§ Exercise description: An exact transcription of the lines below, from the first through the one containing "TOP = 2.0 ** 14", is the only output wanted.

§ Data extract:
⟨

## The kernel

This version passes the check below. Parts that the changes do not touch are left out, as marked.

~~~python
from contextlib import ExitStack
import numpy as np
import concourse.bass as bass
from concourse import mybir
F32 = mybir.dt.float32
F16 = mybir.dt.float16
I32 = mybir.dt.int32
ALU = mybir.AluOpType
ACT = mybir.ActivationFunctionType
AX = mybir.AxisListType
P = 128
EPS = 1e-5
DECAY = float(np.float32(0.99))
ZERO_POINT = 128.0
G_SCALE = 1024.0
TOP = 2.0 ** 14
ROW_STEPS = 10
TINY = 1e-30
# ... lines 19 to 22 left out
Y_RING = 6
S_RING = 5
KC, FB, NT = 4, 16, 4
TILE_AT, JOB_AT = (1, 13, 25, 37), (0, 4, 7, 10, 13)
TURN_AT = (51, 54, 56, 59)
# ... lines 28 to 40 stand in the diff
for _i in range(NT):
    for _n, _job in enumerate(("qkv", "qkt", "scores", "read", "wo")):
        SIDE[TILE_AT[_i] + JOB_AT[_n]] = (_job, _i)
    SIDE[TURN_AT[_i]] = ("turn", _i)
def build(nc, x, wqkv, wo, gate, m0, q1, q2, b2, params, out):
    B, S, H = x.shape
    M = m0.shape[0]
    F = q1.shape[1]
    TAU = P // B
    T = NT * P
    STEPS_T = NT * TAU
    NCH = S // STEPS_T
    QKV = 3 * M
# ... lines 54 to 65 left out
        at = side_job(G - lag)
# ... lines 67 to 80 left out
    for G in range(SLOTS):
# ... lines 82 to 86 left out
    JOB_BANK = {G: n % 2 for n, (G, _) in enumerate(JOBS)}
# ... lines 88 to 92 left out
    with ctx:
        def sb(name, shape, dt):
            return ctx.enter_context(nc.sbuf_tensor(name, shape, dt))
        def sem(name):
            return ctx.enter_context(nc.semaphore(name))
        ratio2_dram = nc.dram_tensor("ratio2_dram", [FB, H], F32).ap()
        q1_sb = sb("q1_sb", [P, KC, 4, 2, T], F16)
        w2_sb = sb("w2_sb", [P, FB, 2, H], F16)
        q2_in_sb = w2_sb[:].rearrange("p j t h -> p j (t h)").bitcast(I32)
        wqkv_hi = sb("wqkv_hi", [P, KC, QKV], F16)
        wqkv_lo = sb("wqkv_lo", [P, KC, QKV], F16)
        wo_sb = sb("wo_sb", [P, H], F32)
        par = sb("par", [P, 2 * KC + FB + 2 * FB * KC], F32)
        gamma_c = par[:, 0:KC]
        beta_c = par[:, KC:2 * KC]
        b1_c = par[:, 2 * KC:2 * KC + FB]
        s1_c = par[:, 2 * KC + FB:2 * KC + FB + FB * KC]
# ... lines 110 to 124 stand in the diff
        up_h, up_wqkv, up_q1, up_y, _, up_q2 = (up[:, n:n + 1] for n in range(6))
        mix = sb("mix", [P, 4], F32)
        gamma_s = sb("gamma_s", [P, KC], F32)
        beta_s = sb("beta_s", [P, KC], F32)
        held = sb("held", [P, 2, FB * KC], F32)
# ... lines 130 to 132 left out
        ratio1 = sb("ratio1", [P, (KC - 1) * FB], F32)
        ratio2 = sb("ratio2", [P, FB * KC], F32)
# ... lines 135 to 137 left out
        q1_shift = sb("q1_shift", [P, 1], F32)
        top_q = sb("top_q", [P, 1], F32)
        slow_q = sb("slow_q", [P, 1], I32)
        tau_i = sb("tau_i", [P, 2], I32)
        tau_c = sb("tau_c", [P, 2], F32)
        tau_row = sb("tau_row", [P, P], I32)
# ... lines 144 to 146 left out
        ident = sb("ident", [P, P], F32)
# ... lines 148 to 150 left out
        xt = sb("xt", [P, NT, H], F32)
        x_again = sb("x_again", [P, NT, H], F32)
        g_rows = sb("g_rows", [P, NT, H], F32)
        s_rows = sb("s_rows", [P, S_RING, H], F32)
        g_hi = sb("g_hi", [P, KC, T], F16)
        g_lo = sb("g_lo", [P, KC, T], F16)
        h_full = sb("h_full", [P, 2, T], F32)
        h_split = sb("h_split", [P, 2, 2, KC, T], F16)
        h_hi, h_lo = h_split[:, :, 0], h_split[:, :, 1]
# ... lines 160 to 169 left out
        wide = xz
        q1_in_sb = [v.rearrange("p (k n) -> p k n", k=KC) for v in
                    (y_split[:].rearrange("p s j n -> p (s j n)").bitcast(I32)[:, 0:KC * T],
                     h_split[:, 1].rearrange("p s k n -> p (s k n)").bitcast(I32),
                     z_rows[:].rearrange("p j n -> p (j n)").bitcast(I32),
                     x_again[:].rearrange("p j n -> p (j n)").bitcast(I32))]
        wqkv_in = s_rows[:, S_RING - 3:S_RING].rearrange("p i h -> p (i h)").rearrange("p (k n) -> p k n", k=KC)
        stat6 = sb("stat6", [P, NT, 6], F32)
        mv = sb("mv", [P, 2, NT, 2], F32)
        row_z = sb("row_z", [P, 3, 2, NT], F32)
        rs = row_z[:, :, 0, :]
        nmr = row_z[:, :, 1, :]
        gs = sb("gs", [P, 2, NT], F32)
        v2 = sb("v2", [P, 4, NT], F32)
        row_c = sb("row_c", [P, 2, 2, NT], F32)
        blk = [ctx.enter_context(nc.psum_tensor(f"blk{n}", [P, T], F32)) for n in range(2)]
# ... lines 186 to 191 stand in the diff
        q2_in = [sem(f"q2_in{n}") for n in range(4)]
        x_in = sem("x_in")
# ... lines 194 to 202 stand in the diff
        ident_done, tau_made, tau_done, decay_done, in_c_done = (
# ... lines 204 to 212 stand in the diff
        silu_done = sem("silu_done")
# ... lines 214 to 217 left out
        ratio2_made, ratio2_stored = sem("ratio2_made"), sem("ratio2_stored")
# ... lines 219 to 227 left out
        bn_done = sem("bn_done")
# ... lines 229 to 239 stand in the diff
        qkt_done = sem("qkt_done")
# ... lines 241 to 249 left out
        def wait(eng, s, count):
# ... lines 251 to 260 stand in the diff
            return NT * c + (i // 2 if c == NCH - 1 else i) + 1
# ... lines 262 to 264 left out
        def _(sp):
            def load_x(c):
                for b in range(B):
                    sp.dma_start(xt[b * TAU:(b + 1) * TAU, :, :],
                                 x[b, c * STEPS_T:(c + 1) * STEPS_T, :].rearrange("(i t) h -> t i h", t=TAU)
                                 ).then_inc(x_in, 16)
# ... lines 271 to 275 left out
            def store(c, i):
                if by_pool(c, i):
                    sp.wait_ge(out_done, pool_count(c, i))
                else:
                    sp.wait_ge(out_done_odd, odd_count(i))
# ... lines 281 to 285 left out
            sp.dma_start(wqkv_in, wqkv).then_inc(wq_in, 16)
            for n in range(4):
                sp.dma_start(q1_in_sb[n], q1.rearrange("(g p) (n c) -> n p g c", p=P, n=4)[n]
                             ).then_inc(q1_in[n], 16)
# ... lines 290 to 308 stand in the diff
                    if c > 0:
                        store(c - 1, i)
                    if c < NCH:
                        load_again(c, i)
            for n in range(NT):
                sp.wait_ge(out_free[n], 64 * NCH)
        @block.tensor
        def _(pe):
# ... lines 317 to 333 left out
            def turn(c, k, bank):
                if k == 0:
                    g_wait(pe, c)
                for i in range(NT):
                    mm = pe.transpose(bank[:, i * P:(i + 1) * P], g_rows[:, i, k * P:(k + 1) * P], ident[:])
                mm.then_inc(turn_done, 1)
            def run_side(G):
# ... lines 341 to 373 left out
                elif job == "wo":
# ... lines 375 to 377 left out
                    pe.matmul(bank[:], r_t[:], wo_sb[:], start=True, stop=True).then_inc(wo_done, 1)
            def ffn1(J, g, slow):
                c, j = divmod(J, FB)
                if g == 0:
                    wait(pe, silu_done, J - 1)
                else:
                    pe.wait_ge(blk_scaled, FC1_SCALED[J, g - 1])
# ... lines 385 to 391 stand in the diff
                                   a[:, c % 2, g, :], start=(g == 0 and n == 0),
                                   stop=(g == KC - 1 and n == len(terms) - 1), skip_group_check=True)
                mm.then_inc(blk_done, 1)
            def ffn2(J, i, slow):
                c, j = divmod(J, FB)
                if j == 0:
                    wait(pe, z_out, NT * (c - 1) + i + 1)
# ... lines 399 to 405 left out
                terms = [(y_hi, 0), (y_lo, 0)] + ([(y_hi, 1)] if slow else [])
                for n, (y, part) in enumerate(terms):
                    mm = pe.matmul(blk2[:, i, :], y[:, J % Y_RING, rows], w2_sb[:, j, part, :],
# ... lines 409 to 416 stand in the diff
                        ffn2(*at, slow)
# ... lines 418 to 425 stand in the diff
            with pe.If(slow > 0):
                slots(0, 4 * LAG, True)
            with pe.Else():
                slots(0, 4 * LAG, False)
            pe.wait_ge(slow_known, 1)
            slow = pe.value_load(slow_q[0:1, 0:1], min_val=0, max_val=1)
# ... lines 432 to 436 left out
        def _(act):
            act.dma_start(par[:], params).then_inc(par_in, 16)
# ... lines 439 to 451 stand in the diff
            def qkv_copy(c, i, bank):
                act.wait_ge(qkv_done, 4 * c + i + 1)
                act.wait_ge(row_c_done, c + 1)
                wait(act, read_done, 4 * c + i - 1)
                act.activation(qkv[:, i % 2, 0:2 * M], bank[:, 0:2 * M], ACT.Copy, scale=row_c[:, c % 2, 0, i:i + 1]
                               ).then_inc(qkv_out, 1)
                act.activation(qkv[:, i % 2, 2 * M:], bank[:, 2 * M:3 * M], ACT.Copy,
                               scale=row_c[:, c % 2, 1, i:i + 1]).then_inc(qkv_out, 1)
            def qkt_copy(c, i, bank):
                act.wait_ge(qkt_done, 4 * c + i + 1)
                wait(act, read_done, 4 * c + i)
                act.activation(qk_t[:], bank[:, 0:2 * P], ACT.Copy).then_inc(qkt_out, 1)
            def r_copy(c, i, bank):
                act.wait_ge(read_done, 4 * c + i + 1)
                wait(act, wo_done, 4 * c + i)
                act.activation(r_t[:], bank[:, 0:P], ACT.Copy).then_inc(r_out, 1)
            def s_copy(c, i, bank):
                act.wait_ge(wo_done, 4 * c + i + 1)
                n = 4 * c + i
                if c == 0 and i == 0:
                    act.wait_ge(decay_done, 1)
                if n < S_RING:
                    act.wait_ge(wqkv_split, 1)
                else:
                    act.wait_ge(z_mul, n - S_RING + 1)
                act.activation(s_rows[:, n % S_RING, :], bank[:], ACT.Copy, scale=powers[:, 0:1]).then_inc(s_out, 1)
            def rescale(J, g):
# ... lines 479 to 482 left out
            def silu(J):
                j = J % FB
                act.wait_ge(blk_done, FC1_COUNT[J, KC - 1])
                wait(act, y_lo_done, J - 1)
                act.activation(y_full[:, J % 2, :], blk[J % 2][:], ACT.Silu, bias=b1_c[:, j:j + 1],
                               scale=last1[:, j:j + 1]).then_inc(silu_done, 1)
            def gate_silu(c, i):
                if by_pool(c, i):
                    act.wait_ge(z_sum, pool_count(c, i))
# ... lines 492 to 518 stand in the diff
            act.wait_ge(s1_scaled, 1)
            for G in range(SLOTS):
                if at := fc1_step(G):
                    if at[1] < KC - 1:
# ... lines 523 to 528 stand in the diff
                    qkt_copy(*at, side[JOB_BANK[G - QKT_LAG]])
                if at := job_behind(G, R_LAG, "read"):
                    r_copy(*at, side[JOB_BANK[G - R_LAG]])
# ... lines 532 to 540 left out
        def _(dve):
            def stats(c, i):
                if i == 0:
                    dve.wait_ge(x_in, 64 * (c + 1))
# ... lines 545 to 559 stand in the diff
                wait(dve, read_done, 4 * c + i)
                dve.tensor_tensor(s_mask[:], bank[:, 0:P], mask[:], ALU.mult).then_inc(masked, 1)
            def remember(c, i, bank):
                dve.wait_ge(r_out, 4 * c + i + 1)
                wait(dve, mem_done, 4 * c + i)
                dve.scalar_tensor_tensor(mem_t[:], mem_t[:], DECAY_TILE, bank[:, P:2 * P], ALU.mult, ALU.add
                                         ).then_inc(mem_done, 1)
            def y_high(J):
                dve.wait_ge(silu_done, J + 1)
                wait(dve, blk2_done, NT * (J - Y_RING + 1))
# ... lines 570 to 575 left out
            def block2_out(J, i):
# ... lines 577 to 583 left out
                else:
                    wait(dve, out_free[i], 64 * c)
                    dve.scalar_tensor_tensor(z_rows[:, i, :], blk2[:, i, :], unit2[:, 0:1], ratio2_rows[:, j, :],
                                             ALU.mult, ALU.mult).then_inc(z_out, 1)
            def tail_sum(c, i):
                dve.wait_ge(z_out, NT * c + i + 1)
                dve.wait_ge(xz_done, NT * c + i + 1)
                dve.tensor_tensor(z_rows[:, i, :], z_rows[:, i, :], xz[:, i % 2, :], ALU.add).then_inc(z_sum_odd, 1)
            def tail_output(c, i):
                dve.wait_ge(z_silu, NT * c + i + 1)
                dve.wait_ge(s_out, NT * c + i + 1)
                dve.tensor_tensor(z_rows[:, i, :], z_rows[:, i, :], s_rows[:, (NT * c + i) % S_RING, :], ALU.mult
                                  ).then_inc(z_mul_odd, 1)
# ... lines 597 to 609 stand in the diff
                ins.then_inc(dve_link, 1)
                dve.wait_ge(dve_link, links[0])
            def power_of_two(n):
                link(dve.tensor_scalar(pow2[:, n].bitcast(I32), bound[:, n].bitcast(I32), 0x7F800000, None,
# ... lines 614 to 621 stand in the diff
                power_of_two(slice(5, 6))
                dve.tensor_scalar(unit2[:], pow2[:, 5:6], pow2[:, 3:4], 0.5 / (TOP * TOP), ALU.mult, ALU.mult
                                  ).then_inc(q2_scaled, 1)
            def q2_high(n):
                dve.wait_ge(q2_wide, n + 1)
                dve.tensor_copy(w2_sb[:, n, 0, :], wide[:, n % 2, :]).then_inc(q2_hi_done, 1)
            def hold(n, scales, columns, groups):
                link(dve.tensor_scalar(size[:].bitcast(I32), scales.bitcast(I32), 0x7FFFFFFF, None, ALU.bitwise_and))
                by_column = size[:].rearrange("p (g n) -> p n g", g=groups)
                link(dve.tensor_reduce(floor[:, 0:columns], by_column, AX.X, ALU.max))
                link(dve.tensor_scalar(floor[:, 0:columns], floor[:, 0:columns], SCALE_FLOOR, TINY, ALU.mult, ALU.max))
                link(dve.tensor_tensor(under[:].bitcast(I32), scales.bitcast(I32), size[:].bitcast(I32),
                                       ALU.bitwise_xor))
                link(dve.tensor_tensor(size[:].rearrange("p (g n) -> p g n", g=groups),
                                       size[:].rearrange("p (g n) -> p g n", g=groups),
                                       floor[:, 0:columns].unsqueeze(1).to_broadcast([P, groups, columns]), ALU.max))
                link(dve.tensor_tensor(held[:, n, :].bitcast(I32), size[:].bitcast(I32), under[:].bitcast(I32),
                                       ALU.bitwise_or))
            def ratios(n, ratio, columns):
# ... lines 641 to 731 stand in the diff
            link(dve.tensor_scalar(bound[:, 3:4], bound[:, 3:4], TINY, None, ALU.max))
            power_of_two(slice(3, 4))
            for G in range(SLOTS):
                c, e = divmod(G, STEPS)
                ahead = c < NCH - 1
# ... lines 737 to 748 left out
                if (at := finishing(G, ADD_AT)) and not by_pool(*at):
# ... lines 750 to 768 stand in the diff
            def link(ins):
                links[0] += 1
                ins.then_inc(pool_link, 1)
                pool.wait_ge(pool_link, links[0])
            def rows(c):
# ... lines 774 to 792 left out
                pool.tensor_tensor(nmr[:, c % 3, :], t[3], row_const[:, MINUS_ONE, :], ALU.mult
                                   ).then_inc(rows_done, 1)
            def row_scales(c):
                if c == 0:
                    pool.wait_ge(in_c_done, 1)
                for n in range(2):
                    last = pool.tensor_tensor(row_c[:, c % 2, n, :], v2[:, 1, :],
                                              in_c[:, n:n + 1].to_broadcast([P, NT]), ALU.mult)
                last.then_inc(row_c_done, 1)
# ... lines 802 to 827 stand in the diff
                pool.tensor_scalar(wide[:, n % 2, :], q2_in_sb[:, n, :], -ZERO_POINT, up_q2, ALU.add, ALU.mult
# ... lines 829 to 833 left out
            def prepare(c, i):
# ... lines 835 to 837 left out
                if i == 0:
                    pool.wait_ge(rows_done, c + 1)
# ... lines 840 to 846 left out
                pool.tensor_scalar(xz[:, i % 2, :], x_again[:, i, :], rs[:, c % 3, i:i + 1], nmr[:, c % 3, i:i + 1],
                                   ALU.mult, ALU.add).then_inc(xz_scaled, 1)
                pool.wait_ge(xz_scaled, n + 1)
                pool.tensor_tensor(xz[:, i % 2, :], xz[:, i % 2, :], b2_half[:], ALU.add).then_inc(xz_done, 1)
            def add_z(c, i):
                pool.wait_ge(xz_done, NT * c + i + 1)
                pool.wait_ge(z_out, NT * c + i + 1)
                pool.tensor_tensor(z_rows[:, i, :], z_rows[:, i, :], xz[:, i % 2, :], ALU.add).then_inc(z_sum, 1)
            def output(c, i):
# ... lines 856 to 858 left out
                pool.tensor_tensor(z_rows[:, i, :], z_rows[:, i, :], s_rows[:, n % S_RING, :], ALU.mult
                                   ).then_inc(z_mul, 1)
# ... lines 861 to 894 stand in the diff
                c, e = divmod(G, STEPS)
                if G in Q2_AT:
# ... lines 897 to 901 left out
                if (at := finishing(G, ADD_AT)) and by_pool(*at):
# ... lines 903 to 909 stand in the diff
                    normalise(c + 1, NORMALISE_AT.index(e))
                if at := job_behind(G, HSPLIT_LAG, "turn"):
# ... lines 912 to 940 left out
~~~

⟩

§ Exercise answer:
## The kernel

This version passes the check below. Parts that the changes do not touch are left out, as marked.

~~~python
from contextlib import ExitStack
import numpy as np
import concourse.bass as bass
from concourse import mybir
F32 = mybir.dt.float32
F16 = mybir.dt.float16
I32 = mybir.dt.int32
ALU = mybir.AluOpType
ACT = mybir.ActivationFunctionType
AX = mybir.AxisListType
P = 128
EPS = 1e-5
DECAY = float(np.float32(0.99))
ZERO_POINT = 128.0
G_SCALE = 1024.0
TOP = 2.0 ** 14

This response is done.